O médico José Wilson Andrade, vice-presidente da Associação Pan-Americana de Medicina Canabinoide, esclarece que a esclerose múltipla (EM) é uma doença na qual o sistema imunológico do paciente desencadeia um ataque aos tecidos do próprio corpo (reação autoimune). O ataque ocorre nos neurônios do cérebro e medula espinhal, destruindo a bainha de mielina (tecido que recobre os nervos). Essa “desmielinização” compromete a transmissão dos impulsos nervosos, causando problemas motores e de sensibilidade. “A causa é desconhecida e não há cura. Espasmos e rigidez muscular, alteração da marcha, dor neuropática, fadiga, depressão e incontinência urinária são alguns dos sintomas. O paciente tem períodos de remissão e recaída muito variáveis. Corticoides e imunomoduladores são os medicamentos mais utilizados para o controle, ambos com diversos efeitos colaterais”, aponta.
Cannabis Medicinal
Segundo o especialista, a aplicação de canabinoides no tratamento da esclerose múltipla vem sendo estudada há mais de duas décadas e os resultados são positivos. O médico conta que a primeira medicação a entrar nas farmácias do Brasil, a base de canabinoides, foi aprovado pela Agência de Vigilância Sanitária (Anvisa) em janeiro de 2017 — Mevatyl, extrato balanceado de tetrahidrocanabinol (THC) e Canabidiol (CBD) cuja indicação é o controle da espasticidade na EM. José Wilson comenta que a dor crônica que acompanha os pacientes também mostra boa resposta aos fitocanabinoides, por seu potencial anti-inflamatório e diminuição da percepção da dor no sistema nervoso central. Ele explica que a ansiedade e depressão, sintomas presentes na maioria das doenças crônicas, também podem ser mitigados, visto que canabinoides agem nos receptores de serotonina. Além disso, a qualidade do sono e a modulação do apetite obtêm grande auxílio no tratamento, associado a uma mínima incidência de efeitos colaterais indesejados.

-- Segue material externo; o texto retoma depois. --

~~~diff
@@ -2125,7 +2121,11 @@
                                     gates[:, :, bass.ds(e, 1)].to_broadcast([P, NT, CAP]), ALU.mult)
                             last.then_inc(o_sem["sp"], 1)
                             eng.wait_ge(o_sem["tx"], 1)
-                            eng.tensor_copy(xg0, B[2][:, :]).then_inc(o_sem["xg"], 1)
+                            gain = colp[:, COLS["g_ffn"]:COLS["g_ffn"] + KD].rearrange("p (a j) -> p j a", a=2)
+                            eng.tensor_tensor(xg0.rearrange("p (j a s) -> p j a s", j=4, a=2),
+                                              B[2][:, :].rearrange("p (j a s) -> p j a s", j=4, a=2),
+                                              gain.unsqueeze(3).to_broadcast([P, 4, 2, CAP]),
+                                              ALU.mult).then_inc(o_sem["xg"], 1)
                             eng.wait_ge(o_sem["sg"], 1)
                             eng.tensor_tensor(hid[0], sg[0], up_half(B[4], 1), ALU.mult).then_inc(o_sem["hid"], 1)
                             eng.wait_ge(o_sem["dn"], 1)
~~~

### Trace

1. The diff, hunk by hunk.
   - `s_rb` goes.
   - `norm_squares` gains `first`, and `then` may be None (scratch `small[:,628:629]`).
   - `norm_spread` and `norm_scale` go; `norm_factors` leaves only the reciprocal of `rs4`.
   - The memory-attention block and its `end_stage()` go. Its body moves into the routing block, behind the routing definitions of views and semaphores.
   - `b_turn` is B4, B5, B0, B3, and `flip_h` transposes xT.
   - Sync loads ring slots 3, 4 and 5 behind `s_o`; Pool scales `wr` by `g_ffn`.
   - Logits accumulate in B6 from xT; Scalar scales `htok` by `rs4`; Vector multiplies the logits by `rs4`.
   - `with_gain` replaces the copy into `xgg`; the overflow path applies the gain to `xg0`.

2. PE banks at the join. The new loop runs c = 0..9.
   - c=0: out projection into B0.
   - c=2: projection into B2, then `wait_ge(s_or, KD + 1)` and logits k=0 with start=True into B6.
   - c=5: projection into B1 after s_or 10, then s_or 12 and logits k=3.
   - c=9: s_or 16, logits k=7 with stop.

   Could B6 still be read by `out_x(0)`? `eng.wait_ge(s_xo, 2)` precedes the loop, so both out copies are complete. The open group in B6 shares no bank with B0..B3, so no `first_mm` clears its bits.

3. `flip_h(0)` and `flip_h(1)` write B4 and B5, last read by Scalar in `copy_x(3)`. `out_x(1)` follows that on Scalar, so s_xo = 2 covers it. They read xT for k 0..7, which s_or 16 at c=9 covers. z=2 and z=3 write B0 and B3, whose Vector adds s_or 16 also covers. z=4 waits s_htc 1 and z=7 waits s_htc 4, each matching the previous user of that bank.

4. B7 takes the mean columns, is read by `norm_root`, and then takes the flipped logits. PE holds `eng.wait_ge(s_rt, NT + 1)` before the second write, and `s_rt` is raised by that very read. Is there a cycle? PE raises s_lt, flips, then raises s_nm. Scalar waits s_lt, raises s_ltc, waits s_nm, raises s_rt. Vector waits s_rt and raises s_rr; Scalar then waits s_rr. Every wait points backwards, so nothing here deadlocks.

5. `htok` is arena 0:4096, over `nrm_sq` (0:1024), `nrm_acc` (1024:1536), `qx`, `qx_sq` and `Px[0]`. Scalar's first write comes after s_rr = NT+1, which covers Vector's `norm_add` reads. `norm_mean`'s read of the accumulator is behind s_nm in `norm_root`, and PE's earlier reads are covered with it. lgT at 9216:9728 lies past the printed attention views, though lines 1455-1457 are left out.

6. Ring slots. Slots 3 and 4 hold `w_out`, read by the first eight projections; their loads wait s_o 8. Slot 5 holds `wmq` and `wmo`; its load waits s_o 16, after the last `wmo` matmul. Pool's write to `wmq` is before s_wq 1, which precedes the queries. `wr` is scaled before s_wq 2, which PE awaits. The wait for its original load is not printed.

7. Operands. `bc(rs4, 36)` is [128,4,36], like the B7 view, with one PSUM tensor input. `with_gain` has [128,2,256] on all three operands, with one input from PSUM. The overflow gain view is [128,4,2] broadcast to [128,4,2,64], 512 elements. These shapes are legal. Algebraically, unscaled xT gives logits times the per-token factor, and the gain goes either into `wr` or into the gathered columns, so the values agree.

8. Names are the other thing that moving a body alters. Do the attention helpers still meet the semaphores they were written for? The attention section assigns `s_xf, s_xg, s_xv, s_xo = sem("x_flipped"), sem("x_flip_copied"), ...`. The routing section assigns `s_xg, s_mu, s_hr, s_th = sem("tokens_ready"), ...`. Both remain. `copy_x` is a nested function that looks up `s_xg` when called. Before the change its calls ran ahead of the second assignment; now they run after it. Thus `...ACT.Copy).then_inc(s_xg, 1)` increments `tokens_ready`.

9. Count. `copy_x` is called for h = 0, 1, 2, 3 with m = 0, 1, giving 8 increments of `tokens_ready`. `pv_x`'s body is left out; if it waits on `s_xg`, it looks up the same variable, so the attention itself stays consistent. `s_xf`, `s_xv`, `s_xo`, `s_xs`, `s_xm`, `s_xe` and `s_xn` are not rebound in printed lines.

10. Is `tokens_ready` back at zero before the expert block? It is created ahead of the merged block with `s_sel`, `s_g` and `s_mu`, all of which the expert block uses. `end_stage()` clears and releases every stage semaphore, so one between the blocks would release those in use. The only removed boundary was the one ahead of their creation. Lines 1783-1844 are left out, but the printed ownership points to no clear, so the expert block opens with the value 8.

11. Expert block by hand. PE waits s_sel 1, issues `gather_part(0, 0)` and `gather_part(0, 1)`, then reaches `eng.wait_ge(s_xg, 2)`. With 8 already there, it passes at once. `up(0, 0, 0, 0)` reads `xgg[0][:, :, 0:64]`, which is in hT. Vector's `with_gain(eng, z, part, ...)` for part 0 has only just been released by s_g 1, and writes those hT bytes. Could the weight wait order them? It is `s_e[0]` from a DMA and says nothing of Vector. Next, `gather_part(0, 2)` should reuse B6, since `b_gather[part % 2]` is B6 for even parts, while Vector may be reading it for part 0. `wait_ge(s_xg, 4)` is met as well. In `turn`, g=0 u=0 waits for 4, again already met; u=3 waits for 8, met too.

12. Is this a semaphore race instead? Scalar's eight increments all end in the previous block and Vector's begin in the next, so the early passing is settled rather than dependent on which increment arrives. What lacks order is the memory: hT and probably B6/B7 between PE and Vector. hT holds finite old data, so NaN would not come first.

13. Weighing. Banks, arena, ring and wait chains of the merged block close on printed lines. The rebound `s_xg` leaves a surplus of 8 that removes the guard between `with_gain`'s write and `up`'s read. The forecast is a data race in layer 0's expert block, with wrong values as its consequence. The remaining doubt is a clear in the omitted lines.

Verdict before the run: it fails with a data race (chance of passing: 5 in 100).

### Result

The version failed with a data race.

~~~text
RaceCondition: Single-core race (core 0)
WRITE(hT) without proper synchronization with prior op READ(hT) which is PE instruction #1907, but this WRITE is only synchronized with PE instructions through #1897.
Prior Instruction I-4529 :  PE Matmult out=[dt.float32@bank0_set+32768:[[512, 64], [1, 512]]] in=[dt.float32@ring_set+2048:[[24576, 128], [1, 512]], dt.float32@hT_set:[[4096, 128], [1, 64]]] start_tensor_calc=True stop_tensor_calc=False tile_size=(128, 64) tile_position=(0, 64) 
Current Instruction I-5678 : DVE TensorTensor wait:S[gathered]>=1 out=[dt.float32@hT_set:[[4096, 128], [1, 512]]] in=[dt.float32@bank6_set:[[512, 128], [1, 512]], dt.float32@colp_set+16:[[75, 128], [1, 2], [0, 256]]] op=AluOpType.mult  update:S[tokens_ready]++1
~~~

Conforme o médico, os canabinoides não são isentos de contraindicações, como qualquer medicamento. O THC, por exemplo, não deve ser usado em pacientes com histórico pessoal ou familiar de psicose e esquizofrenia; tal como pacientes com alterações cardiovasculares, gestantes e lactantes.
Tratamento com Cannabis Medicinal
De acordo com José Wilson, o tratamento tem um valor elevado no país, mas houve uma redução significativa. Ele lembra que o custo do fingolimode (imunomodulador) pode ultrapassar R$ 9 mil por mês, muito maior se comparado com o valor médio do tratamento com fitocanabinoides — estima-se o custo entre R$ 1 mil a R$ 2 mil mensais. O médico ressalta que a maioria dos estados já determinou a distribuição de canabinoides pelo Sistema Único de Saúde (SUS), movimento iniciado com a aprovação da Lei 17.618/2023, de autoria do deputado Caio França, em São Paulo. “Infelizmente, a esclerose múltipla ainda não consta no rol de patologias que devem ser beneficiadas, mas este fato deve mudar em breve”, finaliza.